From 2009 to 2017, the ICEE of the PRB region as a whole showed a trend of dropping, then expanding, and then reducing. However, its efficiency value steadily increased, with an average annual rate of change of 0.18 percent. Chongzuo city had the highest ICEE value in the PRB from 2009 to 2017, followed by Fangchenggang city, Liupanshui city, Beihai city, Guangzhou city, with lowest efficiency value calculated for Shantou city. Eighteen cities had negative annual average change rates. These were Qujing and Fangchenggang, as well as the cities in Wenshan Zhuang and Miao Autonomous Prefecture and Qiandongnan Miao and Dong Autonomous Prefecture. The remainder of the areas had positive yearly average change rates. The initial values of ICEE in Kunming, Guiyang, Liuzhou, and Shenzhen were low, but the growth rate was fast. In 2009, their rankings were 38, 47, 29, and 16, respectively, but these rose to 9, 3, 5, and 1 by 2017, with an average annual growth rate of 16.52 percent, 25.66 percent, 10.91 percent, and 9.55 percent, respectively. These cities therefore belong to the low-level and high-speed growth types. Guiyang City’s average annual growth rate surpassed 20%, which may be attributed to recent changes in Guizhou Province’s resource-based economy and the emergence of the big data sector, causing its CEE to rapidly rise. The initial ICEE values in Yuxi City, Anshun City, and Beihai City were high, with efficiency values of 8, 11, and 6 in 2009, respectively, but the average yearly growth rate was low: 2.03 percent, 2.84 percent, and 0.95 percent. These cities therefore belong to the high-level and low-speed growth types. This could be due to the fact that tourism and agriculture account for a large proportion in the above cities, and these are high energy consumption industries. Relatedly, in most years, several cities, such as Shaoguan, Zhaoqing, Huizhou, Jiangmen, and other regional heavy industrial cities, did not hit the ideal efficiency value, indicating that there is still much space for development.

Spatially, the ICEE in the PRB showed a distribution pattern that can be described as “high in the middle and low in the surroundings” (Figure 2). The ICEE of the cities in the central part of the PRB was high, making this the high-efficiency zone of industrial CE. The ICEE of the cities around the PRB was relatively low, making these areas the low-efficiency zone of industrial CE. The average value of ICEE of most cities was higher than the average value of the PRB as a whole. Among these, the average value of ICEE of 10 cities, including Guangzhou, Shenzhen, Liupanshui, Beihai, Chongzuo, and Fangchenggang, exceeded 0.8, while the average value of ICEE in heavy industrial areas such as Jiangmen, Shantou, and Shaoguan was below 0.4, which is a low level.

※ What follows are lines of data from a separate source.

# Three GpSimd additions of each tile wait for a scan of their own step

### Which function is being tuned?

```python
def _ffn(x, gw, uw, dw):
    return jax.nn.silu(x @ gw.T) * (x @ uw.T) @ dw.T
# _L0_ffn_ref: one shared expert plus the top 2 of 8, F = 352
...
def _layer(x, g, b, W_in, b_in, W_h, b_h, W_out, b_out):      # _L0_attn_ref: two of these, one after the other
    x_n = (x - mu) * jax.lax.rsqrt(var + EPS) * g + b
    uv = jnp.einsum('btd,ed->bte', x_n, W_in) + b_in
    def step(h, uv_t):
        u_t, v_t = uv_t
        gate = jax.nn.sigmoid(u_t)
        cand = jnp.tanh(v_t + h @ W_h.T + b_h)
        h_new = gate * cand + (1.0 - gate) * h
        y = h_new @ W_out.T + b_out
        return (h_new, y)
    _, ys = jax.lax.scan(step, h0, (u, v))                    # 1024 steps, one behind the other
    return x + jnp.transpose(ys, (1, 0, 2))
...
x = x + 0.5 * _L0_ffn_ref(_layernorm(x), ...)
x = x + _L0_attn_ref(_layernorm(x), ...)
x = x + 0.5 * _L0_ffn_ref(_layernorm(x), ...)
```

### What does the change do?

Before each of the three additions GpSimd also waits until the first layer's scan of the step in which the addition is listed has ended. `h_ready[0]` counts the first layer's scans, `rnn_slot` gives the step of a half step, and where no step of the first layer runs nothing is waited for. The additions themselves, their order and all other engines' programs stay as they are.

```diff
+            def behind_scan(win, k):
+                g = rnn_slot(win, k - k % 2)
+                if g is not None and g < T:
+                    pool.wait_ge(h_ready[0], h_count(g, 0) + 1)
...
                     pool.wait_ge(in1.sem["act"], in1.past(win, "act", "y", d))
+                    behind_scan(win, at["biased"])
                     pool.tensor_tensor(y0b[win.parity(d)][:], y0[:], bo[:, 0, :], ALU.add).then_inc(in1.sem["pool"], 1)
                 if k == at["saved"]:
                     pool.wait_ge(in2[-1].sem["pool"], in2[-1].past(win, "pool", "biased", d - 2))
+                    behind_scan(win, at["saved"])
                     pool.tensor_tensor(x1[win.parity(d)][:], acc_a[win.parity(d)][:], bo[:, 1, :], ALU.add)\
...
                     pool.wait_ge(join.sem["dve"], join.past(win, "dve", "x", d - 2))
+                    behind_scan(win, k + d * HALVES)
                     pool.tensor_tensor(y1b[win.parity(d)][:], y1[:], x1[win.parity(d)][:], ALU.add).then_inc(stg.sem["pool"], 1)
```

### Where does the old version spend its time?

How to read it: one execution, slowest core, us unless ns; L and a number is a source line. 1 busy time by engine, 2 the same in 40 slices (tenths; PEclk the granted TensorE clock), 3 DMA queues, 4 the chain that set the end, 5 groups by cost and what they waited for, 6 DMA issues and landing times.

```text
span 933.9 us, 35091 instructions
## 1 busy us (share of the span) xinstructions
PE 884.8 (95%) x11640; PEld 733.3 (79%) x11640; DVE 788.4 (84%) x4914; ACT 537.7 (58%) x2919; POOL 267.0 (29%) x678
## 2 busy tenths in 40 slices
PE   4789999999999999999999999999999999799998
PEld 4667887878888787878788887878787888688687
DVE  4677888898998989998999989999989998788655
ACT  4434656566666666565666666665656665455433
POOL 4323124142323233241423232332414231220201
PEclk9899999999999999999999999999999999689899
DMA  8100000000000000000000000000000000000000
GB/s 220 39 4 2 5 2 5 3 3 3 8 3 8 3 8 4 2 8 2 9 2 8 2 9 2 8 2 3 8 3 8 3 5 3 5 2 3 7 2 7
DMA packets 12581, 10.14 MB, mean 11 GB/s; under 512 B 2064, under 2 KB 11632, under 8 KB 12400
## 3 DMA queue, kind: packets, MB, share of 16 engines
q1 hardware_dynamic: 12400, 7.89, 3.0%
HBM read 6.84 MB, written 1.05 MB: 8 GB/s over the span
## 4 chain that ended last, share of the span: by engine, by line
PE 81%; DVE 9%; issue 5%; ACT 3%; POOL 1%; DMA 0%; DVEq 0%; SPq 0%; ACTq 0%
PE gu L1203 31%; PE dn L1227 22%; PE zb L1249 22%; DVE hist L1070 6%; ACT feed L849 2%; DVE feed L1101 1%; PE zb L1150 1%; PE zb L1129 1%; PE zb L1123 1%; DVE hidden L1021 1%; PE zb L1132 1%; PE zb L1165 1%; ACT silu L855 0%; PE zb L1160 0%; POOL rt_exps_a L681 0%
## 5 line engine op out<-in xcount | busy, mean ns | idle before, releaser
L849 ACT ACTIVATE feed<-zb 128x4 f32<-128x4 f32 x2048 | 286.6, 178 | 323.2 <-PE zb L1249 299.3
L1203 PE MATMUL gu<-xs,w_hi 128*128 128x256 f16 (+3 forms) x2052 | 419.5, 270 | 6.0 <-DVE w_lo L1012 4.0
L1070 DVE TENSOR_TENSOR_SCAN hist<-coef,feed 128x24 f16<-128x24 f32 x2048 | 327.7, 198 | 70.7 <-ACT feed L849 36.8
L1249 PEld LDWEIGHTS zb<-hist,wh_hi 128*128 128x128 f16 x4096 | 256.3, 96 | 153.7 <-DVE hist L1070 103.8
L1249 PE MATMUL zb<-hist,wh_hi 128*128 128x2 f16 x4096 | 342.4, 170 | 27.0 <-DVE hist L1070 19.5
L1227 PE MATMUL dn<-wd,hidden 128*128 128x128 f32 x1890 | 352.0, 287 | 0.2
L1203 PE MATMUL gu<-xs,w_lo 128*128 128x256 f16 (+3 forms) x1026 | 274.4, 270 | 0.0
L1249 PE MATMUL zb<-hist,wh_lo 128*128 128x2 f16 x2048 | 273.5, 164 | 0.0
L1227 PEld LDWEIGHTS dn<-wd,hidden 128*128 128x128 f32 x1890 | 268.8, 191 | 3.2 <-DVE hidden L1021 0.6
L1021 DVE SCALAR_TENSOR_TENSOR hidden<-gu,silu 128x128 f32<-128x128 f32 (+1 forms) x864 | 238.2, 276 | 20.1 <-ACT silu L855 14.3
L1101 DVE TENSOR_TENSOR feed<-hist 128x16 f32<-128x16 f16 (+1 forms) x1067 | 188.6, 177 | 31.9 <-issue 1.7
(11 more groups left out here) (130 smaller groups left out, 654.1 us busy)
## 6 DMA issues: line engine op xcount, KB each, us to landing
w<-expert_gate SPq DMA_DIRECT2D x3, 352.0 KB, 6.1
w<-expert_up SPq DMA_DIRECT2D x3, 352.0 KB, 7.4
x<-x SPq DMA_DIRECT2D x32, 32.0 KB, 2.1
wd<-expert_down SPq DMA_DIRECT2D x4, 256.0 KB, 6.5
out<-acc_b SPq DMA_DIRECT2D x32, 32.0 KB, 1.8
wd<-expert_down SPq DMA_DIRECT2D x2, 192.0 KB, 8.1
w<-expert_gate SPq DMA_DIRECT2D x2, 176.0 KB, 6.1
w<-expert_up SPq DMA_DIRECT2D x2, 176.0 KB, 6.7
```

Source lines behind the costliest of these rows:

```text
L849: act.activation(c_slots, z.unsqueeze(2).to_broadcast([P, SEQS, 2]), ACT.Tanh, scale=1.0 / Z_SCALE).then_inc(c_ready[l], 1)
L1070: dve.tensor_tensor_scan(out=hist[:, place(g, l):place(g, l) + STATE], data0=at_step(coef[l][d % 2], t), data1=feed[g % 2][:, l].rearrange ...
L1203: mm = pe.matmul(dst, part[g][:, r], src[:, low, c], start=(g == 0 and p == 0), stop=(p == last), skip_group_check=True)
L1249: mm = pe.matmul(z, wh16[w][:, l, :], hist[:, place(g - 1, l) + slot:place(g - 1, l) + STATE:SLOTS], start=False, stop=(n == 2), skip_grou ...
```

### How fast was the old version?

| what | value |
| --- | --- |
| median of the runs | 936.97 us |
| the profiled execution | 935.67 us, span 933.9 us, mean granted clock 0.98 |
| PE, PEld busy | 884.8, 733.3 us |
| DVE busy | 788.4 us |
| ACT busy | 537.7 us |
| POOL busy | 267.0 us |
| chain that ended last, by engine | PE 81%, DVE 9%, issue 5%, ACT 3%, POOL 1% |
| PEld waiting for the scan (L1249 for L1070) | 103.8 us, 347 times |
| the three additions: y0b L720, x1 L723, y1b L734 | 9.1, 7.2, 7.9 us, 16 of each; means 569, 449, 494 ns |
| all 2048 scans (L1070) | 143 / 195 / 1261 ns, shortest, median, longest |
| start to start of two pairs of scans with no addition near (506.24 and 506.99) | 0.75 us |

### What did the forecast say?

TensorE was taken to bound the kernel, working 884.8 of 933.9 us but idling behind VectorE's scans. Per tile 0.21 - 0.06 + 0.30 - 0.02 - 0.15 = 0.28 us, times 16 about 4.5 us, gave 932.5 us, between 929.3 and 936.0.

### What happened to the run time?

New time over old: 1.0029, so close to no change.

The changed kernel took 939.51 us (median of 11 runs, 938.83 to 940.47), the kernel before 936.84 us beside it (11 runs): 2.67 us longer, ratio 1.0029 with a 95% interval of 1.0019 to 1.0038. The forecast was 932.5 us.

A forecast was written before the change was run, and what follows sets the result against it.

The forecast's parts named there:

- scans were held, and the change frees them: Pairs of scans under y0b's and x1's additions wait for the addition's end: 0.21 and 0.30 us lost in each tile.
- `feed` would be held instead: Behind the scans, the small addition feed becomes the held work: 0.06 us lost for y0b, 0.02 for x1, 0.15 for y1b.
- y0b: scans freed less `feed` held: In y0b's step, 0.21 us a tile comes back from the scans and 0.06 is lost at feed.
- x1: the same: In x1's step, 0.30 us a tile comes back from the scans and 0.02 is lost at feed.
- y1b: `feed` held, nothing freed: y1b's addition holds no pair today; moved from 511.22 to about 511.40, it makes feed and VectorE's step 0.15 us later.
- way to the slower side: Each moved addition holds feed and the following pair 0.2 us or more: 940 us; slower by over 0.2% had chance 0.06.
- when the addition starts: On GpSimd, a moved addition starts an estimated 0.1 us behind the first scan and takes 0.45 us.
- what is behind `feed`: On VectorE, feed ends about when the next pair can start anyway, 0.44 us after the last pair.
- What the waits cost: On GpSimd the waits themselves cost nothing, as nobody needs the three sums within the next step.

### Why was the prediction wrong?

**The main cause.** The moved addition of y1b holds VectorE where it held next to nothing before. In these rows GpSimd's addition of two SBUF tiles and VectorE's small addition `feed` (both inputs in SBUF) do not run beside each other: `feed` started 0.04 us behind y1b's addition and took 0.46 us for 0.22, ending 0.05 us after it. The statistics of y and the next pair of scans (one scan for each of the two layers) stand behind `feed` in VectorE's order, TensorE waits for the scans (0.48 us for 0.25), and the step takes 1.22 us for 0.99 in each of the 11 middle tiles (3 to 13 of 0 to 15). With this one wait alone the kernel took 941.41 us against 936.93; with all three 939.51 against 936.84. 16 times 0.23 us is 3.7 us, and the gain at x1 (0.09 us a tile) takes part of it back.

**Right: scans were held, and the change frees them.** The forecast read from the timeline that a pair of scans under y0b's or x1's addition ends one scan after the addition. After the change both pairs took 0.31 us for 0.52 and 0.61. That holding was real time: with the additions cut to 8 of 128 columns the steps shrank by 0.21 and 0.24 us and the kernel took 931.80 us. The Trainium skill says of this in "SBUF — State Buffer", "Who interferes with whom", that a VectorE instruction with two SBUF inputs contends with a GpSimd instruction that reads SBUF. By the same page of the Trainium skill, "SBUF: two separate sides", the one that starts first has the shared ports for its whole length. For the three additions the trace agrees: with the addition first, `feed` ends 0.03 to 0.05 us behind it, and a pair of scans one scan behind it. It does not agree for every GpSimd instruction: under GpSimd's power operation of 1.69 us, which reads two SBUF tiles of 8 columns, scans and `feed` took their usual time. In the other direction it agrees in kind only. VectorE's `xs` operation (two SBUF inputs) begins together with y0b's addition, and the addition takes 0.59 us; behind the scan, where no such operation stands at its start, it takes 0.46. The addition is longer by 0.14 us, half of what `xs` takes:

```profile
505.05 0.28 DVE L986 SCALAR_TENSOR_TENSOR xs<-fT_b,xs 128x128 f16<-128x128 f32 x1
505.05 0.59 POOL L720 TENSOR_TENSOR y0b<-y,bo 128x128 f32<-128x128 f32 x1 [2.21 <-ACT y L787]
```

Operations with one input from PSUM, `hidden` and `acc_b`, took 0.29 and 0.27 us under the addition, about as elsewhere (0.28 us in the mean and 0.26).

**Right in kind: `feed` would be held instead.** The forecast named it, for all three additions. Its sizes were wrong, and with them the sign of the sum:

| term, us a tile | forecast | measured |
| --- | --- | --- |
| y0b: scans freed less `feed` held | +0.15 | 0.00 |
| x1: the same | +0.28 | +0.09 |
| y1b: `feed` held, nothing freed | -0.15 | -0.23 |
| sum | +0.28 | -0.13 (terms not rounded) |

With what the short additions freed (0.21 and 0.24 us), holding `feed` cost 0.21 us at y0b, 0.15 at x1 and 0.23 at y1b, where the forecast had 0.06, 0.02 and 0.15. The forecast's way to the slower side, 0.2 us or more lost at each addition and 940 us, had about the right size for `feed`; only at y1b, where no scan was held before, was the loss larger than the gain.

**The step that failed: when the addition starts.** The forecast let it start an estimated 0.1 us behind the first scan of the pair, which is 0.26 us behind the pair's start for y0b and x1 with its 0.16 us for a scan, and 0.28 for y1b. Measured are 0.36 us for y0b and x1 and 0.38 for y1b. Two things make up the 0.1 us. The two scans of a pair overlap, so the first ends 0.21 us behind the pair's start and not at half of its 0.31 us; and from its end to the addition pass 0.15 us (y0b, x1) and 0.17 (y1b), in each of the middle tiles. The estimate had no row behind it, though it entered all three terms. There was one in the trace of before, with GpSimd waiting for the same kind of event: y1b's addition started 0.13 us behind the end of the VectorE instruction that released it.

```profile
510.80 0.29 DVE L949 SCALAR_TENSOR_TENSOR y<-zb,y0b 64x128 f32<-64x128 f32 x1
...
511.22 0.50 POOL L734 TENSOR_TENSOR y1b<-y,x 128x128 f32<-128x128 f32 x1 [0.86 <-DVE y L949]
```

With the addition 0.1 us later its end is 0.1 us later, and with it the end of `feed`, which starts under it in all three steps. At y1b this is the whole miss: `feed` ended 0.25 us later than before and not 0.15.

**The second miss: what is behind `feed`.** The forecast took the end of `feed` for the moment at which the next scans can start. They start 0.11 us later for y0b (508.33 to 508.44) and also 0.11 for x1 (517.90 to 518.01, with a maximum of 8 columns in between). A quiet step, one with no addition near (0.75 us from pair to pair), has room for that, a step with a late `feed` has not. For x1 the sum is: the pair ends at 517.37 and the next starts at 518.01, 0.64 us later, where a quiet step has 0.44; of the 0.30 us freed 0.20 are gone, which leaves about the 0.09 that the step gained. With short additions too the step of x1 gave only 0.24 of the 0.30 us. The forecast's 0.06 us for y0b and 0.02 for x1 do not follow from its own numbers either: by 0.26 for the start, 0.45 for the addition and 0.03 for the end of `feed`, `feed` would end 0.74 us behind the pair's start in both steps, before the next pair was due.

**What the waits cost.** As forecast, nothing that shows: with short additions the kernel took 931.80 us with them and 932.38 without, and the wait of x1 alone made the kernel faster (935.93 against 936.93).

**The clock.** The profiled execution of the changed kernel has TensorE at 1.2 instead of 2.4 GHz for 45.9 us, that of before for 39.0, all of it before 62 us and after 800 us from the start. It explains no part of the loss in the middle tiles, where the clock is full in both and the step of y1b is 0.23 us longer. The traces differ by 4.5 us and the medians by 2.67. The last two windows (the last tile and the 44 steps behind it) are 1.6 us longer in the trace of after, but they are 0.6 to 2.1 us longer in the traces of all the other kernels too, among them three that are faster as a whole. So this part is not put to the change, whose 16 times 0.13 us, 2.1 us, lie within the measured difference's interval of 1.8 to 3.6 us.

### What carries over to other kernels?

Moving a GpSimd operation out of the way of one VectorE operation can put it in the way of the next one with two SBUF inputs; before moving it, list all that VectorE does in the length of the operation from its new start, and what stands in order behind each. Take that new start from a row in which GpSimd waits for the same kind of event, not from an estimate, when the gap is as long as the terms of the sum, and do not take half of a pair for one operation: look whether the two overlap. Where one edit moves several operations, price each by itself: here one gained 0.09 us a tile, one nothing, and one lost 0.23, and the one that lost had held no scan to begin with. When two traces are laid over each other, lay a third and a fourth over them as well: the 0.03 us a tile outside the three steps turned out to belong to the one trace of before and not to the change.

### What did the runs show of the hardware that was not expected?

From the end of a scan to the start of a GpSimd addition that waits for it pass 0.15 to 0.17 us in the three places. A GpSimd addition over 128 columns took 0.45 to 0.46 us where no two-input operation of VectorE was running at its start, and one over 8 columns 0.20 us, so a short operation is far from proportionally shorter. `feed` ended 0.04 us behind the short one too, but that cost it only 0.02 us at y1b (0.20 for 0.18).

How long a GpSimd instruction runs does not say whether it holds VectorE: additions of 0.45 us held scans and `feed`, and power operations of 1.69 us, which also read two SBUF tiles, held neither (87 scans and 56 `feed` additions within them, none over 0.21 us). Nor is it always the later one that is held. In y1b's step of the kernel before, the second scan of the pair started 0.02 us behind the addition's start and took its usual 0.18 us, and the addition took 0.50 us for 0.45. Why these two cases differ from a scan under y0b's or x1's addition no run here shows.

4.2. Spatial and Temporal Interactive Dynamic Feature of ICEE

4.2.1. LISA Time Path Geometric Feature Analysis

Throughout the research period, the LISA time path of ICEE in the PRB (Figure 2) shows that 37.5% of the cities had a time path length of more than 1. This indicates that the local pattern of ICEE had a significant pattern of change over time. The length of the time path showed a trend of expansion from the eastern to the central and western sectors. In addition, the relative lengths of Liupanshui, Kunming, Anshun, and some other regions were all greater than 1.25, indicating that their local spatial structures were highly dynamic. In contrast, the eastern regions of Guangzhou, Zhuhai, and Foshan had relatively short time path movement, with lengths less than 0.8, owing to the east’s fast economic development and industrial technology, as well as the high ICEE, which created a relatively stable local spatial structure. From the center to the periphery, the curvature values were all more than 1, and the overall geographical distribution exhibited a decreasing trend, showing that the ICEE of each location in the PRB had a substantial spatial dependency with time. Fangchenggang, Anshun, Zhongshan, and other locations with a larger curvature represent the clear dynamic changes and interaction process between the above regions and their territories. Guiyang, Shenzhen, Dongguan, Guangzhou, and other less curved locations demonstrated a smooth direction of change and spatial dependency. The LISA time path cross rates (

Table 5. LISA time path crossing rates.

Year	Crossover Rate (Qi)
2009–2012	0.1383
2012–2015	0.0851
2015–2017	0.0940
2009–2017	0.0665

) showed that the time paths of ICEE in the PRB were relatively loose, with an overall crossing rate of 0.0665 in 2009–2017, and a highest crossing rate of 0.1383 in 2009–2012. The local spatiotemporal pattern was relatively homogeneous, and there were fewer multiple local spatial structures in each prefecture-level city.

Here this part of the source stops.